Ellis Peters was the nom de plume of Edith Mary Pargeter (1913-1995). I started reading her Brother Cadfael series of Mediaeval whodunnits set in England in the 12th Century about fifteen years ago. They are best read in order, although I haven’t done so as the books are not always easy to find here.
Cadfael, originally from Wales, had turned Benedictine monk after life as a soldier and sailor and was well versed in the ways of the world. The earlier books elaborate on this and introduce some characters such as Hugh Beringar – the deputy sheriff and Cadfael’s close friend; Abbot Radulfus and others who re-appear in subsequent books.
‘He had seen battles, too, in his time in the world, as far afield as Acre and Ascalon and Jerusalem in the first Crusade, and witnessed deaths crueller than disease, and heathen kinder than Christians, and he knew leprosies of the heart and ulcers of the soul worse than any of these he poulticed and lanced with his herbal medicines.’
When visiting the leprosy hospital at Saint Giles to restock their medical supplies, Cadfael arrives just as preparations for a noble wedding are in progress. He witnesses the bridegroom, Huon de Domville, arrive with his entourage. Domville is a shrewd, malevolent man, and quite a bit older than his intended young bride.
The young woman rides in later, accompanied by her uncle and his wife, her guardians after her father died. Cadfael recognised her as the granddaughter of a famous knight who had fought in the Crusades. It was also obvious to Cadfael that the young girl had had no say in the matter of her marriage and discovers that the girl is secretly in love with one of Domville’s squires.

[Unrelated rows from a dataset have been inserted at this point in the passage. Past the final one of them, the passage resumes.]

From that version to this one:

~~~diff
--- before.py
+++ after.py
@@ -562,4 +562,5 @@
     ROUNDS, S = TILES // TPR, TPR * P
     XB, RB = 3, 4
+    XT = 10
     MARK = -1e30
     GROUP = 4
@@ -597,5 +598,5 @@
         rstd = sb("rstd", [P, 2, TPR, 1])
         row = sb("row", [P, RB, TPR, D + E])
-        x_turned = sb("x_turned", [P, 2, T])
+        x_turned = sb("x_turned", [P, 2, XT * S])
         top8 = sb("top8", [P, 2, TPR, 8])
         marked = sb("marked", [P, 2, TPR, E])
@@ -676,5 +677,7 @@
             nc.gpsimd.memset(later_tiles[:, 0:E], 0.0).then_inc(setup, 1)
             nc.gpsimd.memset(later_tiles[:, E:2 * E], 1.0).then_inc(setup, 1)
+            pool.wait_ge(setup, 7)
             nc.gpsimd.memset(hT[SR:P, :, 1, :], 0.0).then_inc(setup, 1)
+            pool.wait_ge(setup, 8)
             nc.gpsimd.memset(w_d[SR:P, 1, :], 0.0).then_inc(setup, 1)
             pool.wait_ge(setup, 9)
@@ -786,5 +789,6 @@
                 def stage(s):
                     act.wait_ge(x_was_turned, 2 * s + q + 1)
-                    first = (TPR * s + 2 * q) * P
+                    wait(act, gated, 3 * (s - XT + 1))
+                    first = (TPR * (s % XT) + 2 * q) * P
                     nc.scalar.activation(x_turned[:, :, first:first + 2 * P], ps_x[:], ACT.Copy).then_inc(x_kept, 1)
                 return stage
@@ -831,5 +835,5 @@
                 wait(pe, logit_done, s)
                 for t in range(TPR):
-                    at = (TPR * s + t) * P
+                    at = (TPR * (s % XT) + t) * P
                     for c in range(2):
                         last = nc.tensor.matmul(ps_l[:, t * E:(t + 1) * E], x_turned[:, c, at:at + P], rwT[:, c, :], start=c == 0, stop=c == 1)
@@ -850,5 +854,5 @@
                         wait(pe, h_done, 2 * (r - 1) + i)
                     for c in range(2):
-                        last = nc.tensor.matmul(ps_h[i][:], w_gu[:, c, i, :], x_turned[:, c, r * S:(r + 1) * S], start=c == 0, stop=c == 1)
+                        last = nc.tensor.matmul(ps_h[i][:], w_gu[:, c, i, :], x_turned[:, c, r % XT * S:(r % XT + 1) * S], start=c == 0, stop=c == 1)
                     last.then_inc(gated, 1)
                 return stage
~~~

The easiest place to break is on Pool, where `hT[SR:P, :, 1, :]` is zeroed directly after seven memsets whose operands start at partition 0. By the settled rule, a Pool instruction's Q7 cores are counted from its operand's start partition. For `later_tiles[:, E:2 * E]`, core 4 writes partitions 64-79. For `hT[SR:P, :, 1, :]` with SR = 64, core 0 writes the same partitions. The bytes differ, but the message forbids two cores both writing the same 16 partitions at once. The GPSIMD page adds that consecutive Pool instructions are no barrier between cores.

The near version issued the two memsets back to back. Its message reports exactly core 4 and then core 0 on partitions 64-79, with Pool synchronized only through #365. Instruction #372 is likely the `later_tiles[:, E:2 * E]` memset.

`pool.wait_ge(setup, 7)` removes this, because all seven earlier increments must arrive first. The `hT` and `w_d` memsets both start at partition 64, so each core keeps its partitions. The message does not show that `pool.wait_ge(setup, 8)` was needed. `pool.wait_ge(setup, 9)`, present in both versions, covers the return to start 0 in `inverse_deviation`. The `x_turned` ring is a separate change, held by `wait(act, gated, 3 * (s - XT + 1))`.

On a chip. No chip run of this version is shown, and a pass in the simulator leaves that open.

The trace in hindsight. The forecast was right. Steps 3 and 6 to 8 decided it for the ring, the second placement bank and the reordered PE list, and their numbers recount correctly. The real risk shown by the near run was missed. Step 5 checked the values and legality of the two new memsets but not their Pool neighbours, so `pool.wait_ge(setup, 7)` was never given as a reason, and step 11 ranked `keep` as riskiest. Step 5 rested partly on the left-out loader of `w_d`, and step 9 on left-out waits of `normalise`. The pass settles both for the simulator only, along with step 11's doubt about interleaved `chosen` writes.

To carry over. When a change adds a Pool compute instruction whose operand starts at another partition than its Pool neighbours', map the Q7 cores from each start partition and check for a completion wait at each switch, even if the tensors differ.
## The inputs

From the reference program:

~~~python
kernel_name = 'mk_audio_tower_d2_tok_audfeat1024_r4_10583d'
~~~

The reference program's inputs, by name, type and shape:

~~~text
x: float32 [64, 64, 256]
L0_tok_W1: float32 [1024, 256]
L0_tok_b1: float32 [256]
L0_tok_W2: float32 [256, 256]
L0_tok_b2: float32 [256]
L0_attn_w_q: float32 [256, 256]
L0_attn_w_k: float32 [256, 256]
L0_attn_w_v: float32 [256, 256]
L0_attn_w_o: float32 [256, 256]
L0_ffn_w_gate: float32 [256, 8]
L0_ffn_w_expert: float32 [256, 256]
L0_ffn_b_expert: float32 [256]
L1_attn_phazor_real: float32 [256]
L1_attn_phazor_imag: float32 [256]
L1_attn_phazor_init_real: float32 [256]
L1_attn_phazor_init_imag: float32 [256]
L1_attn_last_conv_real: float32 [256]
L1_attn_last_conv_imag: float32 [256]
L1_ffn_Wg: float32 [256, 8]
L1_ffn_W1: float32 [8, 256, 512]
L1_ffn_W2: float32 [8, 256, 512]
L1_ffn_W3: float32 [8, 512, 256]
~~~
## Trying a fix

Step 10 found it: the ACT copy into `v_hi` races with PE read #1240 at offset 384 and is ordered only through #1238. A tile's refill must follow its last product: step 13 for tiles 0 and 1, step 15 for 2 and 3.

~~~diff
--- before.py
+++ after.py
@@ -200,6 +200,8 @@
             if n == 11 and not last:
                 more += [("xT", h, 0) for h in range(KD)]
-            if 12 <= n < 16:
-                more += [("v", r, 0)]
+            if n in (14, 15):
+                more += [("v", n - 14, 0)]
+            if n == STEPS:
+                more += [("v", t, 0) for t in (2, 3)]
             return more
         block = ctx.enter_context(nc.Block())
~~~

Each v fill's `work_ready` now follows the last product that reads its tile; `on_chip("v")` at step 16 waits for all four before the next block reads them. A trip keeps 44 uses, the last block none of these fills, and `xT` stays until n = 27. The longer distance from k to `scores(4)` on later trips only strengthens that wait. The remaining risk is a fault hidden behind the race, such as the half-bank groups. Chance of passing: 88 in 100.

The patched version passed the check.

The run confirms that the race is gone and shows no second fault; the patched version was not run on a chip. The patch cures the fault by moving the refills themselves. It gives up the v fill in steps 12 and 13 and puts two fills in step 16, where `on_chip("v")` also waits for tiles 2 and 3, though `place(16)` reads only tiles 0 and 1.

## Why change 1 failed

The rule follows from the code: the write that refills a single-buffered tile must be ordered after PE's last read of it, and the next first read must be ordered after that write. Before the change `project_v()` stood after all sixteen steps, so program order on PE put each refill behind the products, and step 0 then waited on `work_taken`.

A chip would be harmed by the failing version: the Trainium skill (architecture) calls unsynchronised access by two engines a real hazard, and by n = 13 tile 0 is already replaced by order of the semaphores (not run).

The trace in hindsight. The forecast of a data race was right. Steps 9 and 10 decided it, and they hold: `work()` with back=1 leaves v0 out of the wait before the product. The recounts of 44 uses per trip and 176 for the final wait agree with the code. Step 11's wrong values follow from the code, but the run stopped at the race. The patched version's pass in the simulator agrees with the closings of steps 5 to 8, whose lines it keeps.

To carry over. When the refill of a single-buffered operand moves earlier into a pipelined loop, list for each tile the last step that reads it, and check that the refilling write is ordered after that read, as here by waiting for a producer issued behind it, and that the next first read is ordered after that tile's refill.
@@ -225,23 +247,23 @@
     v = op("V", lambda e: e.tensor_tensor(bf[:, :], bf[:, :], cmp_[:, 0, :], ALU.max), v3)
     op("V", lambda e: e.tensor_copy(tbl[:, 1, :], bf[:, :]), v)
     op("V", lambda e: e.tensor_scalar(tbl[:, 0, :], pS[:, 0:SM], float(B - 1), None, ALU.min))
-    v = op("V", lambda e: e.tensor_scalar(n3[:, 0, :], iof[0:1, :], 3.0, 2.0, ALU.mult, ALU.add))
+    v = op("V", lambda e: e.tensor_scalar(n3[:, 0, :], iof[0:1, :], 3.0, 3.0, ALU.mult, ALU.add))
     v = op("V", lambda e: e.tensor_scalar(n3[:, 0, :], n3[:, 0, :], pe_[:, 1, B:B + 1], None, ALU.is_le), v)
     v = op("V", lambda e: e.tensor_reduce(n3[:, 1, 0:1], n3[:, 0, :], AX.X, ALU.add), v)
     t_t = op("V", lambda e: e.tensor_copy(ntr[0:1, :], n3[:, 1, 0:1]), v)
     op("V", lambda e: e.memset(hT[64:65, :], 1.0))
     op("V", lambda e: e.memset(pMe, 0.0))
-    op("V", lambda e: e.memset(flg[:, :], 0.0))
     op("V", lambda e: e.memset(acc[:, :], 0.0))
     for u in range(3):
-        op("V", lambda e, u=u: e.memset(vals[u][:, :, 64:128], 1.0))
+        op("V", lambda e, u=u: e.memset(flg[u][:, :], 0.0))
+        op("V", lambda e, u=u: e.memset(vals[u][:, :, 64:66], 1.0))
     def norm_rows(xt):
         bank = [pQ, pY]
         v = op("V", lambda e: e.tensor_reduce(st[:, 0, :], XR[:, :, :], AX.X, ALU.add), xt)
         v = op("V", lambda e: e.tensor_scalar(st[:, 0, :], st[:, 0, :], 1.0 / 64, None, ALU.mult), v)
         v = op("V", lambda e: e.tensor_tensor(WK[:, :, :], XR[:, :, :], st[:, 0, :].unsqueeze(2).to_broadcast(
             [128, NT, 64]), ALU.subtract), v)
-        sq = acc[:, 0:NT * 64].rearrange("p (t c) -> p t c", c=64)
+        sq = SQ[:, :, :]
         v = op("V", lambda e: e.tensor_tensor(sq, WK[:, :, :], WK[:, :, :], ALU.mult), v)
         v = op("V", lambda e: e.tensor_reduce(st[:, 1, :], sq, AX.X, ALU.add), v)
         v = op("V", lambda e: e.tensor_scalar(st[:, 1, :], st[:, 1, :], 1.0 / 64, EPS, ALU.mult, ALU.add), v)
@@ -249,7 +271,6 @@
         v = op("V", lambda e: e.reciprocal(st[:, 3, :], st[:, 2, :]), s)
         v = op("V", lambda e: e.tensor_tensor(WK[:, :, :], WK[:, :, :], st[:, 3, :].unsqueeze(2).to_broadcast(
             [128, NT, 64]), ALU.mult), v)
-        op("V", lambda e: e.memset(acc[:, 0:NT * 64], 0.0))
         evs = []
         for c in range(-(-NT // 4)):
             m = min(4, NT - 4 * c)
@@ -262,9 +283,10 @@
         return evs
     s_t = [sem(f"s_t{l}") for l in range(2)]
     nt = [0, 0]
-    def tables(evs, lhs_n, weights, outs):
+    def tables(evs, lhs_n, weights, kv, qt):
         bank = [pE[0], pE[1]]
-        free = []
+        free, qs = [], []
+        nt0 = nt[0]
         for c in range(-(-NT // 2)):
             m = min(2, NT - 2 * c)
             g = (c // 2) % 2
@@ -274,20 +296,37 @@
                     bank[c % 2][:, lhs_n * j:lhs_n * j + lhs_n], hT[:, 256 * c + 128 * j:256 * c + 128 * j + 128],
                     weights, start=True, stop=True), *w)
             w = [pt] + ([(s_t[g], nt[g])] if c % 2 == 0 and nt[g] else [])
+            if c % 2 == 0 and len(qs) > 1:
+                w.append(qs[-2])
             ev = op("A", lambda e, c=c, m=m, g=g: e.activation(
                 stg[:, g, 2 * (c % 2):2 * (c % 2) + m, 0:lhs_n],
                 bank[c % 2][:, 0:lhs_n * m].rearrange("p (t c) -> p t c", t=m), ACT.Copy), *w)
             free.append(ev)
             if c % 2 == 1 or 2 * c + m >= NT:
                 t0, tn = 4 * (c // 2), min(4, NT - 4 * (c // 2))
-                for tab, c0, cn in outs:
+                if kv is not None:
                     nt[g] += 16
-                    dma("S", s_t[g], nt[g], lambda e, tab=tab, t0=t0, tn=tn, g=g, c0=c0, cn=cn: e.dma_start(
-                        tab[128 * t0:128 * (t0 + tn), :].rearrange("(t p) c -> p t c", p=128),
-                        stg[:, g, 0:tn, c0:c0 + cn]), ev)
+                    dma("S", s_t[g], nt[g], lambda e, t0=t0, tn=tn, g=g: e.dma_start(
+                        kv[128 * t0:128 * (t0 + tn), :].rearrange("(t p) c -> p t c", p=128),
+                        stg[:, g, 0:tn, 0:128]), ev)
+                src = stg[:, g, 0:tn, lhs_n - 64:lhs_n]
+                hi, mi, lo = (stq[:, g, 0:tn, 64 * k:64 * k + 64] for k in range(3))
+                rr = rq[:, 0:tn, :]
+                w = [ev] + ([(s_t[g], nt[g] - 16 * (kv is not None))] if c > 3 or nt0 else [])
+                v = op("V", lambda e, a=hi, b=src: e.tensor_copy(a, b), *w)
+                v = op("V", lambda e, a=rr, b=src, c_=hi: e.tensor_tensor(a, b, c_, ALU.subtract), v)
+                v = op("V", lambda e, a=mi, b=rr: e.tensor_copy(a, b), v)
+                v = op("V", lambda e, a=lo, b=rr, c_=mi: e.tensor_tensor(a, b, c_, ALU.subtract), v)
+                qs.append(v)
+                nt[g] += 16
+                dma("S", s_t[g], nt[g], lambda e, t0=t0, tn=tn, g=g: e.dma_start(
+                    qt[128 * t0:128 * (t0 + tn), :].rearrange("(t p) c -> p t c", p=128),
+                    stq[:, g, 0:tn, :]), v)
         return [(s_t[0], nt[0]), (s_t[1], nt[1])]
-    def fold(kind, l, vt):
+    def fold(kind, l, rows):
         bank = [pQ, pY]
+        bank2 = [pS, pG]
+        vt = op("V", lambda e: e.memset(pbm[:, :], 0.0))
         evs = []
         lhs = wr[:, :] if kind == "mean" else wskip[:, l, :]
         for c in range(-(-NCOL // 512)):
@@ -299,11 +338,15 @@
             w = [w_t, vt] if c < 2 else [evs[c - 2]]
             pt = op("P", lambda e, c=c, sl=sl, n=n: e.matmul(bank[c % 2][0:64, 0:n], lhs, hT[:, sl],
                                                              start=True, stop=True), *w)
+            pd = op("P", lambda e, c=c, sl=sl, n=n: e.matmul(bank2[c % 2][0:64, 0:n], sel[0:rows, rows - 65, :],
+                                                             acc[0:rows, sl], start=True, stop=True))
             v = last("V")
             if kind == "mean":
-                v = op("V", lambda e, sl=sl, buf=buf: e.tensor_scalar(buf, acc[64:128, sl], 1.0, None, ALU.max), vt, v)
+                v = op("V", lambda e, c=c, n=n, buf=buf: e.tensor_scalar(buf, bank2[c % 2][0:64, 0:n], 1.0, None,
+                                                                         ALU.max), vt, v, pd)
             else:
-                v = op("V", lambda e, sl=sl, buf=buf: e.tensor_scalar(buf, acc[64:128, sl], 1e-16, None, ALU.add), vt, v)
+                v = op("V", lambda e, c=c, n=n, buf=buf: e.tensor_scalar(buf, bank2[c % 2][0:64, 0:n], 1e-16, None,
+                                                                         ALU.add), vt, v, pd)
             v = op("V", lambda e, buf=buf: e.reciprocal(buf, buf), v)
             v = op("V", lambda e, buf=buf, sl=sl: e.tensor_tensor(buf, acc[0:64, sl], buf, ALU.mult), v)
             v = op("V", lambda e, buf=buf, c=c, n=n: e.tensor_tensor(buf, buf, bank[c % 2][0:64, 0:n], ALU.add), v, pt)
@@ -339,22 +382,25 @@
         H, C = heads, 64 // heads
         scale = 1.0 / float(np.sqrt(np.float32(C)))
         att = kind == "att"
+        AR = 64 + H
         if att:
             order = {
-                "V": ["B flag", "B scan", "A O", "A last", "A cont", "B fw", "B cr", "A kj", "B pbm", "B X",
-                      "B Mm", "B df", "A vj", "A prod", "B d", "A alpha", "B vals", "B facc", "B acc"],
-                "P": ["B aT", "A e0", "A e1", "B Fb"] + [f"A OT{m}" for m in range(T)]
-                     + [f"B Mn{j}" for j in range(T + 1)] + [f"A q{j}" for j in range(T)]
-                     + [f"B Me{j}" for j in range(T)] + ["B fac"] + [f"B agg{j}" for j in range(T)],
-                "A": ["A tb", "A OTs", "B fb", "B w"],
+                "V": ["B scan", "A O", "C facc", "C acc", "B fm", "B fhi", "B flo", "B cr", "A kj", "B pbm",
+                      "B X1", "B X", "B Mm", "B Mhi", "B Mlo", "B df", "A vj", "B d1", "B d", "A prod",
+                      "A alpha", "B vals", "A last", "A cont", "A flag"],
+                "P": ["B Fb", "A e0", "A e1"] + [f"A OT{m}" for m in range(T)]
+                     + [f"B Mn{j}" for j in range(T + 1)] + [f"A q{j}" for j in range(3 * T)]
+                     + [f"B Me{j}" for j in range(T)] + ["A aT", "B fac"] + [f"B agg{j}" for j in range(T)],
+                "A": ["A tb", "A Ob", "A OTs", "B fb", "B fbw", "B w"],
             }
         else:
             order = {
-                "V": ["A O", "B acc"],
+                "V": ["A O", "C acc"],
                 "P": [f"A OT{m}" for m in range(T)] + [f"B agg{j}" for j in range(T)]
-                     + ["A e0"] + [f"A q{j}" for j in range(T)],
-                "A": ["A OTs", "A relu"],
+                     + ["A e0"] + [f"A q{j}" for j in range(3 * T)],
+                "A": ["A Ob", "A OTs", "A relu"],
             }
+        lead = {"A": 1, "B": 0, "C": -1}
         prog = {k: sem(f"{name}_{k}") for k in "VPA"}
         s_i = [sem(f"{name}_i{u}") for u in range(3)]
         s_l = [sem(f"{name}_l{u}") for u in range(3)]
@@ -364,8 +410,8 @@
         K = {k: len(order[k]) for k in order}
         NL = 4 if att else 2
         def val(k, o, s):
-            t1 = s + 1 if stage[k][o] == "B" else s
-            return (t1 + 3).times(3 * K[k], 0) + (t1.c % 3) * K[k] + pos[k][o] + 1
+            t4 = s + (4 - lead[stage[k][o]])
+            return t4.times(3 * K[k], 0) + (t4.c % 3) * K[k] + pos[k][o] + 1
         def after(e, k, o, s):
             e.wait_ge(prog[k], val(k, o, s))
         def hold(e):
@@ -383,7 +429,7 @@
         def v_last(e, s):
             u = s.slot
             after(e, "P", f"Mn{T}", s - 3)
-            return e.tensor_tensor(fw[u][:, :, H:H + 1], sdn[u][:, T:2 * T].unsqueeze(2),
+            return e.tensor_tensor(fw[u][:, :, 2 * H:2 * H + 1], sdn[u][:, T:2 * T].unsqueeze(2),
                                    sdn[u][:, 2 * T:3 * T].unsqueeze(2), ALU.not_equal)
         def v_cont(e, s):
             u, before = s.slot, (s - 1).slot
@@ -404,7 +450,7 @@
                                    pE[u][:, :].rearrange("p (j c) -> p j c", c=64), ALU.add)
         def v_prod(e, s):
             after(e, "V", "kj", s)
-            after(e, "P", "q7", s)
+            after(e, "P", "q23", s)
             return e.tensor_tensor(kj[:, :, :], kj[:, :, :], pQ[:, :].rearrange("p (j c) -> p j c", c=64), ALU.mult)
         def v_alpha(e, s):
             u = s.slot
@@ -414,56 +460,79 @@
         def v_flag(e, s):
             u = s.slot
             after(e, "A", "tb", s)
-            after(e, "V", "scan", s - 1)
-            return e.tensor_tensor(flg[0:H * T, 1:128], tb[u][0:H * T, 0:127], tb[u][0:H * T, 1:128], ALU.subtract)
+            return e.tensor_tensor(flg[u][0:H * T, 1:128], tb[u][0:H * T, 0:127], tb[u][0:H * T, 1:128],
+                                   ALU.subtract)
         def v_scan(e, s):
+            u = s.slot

Before the marriage could take place, two deaths occur and Cadfael uses his position and his past to help discover a murderer, absolve an innocent man, uncover a mystery, and unite two lovers.
The Leper of Saint Giles is a satisfying mystery and a tale of treachery with the unique twists and turns that are the hallmark of Ellis Peters.
The Virgin in the Ice is the sixth chronicle in the Cadfael series and was written in 1982. This book reveals a piece of Cadfael’s past that should be read before going on to subsequent books. I won’t say too much about this book but it could almost be called a thriller.
In the year 1139 King Stephen is on the throne but his cousin, Empress Maude, daughter of Henry I, has an equal claim to the throne. A civil war (the Anarchy) results and refugees have fled from Worcester, the scene of the latest conflict.
Among the refugees are a boy of thirteen, his seventeen year old sister, and a young Benedictine nun. They were known to have been seeking refuge at Shrewsbury Abbey where Brother Cadfael resides but they fail to arrive. A monk of Cadfael’s order is found near death from wounds inflicted by persons unknown and Brother Cadfael is drawn into both mysteries.
This is a gripping book with many false trails and intertwining plots. I thought there was just a wee bit of contrivance and overdone coincidence towards the end but Ellis Peters can get away with it. Her descriptive writing is a pleasure to read and her ability to draw the reader into the wintery, bleak atmosphere of the England of Mediaeval times adds to the appeal of these books.
As Cadfael reflects on his younger days and his time as a soldier in the Holy Land twenty-six years earlier he observes,
‘In a land at war with itself…you may take it as certain that order breaks down, and savagery breaks out.’
The Virgin in the Ice covers a brutal period of English history and portrays the hardships that fall upon the common people when leadership forgets them. ‘…where royal kinsfolk are tearing each other for a crown, lesser men will ride the time for their own gain, without scruple or mercy.’